'I've Loved You' full of heart, soul
By Kenneth Turan
Los Angeles Times
By Kenneth Turan
"I've Loved You So Long" is the kind of film America's moviemakers have all but given up on.
An example of the French tradition of high-quality adult melodrama, conventional in technique but not story, this thoughtful, provocative film is slow developing because it's all about character, about the tricky, fragile relationships that make us human; about, if you really want to get down to it, the reclamation of a soul.
When you're doing a film like this, you want the best acting you can get, and writer and first-time director Philippe Claudel chose brilliantly when he picked Kristin Scott Thomas to star as the shattered Juliette.
The bilingual Thomas is best known to domestic audiences for her Oscar-nominated performance in "The English Patient."
Her roles, whether in "Four Weddings and a Funeral" or "Gosford Park" or the recent French-language "Tell No One," have always exuded a kind of imperturbable confidence. But her Juliette is nothing like that, nothing like that at all.
"I've Loved You" opens with Juliette sitting in an airport terminal, waiting for her ride. To say she comes across as gaunt, plain and colorless is to understate the obvious.
Juliette has the unmistakable look of a truly damaged person, a ghost in human form who is in the throes of permanent despair.

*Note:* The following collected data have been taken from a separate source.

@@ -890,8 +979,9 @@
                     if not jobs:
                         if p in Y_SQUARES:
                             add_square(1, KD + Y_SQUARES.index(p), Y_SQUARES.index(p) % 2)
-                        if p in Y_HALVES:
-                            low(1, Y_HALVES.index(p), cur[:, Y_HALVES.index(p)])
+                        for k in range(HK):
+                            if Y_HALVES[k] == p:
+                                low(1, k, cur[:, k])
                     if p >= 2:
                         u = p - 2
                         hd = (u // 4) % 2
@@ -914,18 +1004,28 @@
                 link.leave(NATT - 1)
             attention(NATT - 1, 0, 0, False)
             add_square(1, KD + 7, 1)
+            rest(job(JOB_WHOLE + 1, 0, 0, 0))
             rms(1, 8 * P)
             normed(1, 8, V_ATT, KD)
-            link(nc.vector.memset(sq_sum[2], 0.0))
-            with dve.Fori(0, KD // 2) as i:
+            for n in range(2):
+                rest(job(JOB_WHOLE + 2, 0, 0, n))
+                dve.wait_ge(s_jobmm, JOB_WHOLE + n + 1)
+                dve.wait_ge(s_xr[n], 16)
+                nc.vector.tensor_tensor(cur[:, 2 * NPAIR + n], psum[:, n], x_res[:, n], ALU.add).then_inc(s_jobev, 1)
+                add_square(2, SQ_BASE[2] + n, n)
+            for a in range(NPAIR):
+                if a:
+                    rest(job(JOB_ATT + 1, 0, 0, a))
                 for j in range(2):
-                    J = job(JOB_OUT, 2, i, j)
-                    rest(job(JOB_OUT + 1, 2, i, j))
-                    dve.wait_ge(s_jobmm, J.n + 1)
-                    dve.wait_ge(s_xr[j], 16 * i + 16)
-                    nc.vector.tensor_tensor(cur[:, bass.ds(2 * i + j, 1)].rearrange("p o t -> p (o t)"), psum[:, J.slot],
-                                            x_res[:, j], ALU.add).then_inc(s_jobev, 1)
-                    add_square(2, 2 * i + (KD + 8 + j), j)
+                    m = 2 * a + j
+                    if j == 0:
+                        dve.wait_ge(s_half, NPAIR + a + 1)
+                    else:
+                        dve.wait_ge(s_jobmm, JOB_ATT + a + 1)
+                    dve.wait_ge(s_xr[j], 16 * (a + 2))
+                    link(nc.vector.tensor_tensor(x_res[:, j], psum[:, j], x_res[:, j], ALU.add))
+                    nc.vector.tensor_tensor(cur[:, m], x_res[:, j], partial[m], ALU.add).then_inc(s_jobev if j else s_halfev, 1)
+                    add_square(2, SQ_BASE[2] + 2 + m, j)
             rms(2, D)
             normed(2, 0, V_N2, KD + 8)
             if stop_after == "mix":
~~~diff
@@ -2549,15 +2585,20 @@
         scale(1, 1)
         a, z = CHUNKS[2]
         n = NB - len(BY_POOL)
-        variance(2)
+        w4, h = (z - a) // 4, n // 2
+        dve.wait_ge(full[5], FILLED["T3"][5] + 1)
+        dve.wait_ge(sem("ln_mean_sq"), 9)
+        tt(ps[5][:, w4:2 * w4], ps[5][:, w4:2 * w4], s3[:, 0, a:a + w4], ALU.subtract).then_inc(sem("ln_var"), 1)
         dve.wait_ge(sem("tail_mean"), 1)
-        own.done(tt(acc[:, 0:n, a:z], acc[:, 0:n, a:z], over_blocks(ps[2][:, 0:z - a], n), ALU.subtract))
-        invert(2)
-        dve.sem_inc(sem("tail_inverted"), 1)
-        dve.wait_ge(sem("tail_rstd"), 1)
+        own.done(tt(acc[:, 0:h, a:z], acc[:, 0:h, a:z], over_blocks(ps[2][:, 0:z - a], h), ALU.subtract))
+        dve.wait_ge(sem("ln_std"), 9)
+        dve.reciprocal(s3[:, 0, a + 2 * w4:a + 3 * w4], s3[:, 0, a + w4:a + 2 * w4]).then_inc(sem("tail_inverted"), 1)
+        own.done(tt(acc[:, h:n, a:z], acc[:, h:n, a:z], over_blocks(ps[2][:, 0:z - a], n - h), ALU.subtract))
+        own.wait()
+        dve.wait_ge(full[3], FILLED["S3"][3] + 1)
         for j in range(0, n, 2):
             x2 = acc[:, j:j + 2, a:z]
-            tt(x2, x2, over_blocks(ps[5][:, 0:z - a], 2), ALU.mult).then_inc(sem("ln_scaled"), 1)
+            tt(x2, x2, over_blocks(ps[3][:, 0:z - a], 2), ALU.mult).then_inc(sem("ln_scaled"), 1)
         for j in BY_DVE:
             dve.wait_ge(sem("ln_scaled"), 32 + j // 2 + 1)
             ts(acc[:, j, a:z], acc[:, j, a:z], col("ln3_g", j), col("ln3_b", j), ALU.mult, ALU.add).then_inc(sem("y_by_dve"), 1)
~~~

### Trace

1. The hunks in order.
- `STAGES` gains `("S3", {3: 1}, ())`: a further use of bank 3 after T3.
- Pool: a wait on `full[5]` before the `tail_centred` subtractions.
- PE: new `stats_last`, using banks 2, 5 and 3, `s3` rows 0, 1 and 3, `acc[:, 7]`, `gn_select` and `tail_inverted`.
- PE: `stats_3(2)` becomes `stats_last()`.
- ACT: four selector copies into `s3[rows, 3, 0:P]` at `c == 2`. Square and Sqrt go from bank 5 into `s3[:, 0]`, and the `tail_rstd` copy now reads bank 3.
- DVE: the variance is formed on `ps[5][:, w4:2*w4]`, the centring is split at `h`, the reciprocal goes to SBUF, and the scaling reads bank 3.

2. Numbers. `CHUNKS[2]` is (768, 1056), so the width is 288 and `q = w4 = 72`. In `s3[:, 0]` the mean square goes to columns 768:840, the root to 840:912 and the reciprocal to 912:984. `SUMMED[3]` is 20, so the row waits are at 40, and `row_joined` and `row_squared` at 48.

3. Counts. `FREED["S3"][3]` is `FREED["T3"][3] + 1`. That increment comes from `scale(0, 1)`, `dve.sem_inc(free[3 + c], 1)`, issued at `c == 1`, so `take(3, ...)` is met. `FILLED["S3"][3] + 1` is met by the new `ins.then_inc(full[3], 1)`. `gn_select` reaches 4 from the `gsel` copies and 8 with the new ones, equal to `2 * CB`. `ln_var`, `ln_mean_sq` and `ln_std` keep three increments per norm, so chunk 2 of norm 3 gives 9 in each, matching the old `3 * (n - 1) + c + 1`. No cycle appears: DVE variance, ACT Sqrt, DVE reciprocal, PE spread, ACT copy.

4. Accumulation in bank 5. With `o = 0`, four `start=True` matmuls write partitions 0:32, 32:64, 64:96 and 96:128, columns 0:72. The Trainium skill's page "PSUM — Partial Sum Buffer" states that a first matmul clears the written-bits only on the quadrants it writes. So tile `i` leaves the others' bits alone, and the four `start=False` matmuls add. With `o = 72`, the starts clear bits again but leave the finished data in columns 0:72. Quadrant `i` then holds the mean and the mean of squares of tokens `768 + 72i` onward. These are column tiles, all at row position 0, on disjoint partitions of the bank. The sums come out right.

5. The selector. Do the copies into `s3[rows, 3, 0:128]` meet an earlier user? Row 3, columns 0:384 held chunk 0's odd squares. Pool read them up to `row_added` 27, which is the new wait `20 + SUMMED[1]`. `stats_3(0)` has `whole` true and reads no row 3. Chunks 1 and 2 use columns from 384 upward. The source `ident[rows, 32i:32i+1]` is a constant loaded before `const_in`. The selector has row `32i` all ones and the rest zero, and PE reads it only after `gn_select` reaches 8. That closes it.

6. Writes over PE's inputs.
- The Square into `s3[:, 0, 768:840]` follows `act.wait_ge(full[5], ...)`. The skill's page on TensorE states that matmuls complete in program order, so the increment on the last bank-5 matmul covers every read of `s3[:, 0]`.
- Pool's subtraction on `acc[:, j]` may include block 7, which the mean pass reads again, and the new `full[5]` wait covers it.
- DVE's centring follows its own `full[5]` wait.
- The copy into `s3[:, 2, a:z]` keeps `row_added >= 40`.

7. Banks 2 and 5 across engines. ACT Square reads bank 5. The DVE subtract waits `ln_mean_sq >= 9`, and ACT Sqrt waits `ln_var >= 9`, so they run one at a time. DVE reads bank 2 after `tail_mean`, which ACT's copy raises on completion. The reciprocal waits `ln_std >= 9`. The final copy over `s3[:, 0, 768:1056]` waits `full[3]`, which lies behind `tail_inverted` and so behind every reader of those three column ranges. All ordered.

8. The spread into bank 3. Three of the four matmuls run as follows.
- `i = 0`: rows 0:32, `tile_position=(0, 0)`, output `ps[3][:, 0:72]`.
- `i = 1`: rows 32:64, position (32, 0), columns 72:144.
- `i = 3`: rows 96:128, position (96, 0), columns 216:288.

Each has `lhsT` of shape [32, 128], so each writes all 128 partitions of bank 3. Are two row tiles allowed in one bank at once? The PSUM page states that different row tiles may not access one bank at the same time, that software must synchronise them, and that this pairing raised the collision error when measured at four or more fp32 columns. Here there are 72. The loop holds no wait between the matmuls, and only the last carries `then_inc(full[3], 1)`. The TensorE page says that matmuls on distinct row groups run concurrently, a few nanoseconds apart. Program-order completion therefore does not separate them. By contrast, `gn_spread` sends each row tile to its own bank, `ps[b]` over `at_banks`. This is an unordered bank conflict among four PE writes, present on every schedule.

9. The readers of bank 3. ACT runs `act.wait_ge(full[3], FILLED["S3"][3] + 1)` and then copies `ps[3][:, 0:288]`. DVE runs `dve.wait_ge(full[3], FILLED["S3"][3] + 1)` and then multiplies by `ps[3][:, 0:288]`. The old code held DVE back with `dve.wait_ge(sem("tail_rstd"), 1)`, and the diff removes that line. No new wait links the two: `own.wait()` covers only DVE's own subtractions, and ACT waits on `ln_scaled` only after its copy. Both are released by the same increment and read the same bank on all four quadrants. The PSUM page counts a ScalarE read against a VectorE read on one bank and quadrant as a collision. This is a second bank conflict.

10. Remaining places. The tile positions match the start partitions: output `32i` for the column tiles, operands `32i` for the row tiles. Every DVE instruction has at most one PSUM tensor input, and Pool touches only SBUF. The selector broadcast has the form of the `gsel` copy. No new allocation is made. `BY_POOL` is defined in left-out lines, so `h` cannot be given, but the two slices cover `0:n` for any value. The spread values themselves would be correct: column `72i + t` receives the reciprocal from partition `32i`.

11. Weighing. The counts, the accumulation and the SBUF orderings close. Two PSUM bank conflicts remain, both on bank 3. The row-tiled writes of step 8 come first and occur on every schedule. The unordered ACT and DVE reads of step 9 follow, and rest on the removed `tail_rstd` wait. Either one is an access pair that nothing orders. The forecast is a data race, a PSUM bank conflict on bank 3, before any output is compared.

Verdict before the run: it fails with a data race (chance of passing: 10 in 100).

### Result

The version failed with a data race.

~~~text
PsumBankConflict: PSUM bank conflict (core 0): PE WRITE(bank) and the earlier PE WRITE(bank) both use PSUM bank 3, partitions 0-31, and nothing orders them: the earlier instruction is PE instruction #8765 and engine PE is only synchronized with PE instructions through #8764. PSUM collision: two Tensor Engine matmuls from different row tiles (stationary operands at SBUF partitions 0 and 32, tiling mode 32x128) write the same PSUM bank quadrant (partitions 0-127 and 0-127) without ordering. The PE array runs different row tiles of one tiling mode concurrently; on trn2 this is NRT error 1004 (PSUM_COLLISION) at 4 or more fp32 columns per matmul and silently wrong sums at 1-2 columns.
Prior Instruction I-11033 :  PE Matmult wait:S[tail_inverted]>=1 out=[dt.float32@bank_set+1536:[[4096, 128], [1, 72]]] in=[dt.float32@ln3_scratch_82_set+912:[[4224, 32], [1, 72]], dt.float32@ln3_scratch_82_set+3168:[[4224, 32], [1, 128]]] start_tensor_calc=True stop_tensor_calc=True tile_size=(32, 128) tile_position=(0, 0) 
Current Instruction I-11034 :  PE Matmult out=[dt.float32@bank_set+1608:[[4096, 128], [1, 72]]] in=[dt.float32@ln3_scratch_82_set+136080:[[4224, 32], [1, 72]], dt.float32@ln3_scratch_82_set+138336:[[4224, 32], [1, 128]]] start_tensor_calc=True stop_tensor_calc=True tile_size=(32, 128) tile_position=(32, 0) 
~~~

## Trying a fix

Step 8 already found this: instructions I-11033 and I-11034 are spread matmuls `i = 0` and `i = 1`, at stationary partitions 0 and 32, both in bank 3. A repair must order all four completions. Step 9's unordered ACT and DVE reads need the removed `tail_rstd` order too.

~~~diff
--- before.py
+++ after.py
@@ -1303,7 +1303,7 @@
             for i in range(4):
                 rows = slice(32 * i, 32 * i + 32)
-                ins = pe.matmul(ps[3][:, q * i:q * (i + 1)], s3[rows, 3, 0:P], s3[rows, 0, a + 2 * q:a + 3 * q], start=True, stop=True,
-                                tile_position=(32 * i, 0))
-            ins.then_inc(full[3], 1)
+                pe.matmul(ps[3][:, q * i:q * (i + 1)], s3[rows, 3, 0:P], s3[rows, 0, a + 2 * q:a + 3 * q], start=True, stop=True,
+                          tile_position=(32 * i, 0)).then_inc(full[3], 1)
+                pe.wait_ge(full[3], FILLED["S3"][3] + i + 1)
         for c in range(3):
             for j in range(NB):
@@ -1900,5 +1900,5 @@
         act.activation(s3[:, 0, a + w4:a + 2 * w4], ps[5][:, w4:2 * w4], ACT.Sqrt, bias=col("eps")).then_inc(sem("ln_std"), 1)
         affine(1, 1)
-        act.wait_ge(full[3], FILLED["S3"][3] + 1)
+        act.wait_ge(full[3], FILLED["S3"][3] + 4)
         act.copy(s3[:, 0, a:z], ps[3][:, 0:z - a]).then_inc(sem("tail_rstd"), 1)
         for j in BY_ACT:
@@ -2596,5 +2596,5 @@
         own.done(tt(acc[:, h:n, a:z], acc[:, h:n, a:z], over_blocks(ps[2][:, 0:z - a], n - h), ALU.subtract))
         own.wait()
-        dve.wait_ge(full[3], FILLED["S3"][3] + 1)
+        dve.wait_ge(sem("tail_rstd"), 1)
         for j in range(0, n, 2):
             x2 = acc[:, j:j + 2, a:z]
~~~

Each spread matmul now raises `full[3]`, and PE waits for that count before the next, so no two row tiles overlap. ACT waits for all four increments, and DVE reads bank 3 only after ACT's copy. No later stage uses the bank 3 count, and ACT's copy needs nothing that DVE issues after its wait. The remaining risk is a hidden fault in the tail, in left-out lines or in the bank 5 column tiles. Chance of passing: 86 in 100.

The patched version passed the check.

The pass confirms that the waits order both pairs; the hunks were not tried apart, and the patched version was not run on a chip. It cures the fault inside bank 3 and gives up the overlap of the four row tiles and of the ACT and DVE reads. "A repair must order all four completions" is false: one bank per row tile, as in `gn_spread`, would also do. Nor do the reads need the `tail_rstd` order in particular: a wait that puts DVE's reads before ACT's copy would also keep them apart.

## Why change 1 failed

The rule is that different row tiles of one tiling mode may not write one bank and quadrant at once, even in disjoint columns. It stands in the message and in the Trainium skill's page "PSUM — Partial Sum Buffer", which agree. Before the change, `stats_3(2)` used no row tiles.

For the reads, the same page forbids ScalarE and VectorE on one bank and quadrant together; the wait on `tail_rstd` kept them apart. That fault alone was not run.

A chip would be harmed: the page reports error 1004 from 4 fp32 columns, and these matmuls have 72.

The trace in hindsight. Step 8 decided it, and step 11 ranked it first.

Lea, the harried, cheerful woman who finally comes to collect Juliette, is another type entirely. As played by Elsa Zylberstein (whom the director says he chose because he loves "the blend of joy and immense fragility she gives off"), Lea is married with two young children and a demanding job, yet she is the unselfish one in her life, the person who is always willing to do whatever it takes to make things go smoothly.
Though Scott Thomas' is the showier role, it takes Zylberstein's complementary skill to make the scenario completely convincing.
Lea is also Juliette's younger sister, but the women have not seen each other in 15 years, the time Juliette has been in prison.
Because of the nature of her crime, their parents declared that Juliette no longer existed for the family and forcibly kept the sisters apart.
Now Lea desperately wants to reestablish contact, to connect with the sister whose presence she was robbed of. As for what Juliette wants, that is more difficult to know.
For not only is Juliette reluctant to divulge her feelings, filmmaker Claudel likes it that way.
A well-known novelist in France before he turned first to screenwriting and now to direction, Claudel has a writer's appreciation for the nuances of interpersonal dynamics.
He says he is "fed up with today's 'pulsating' cinema," believing instead that "it's important to learn over again waiting, patience and even seeing."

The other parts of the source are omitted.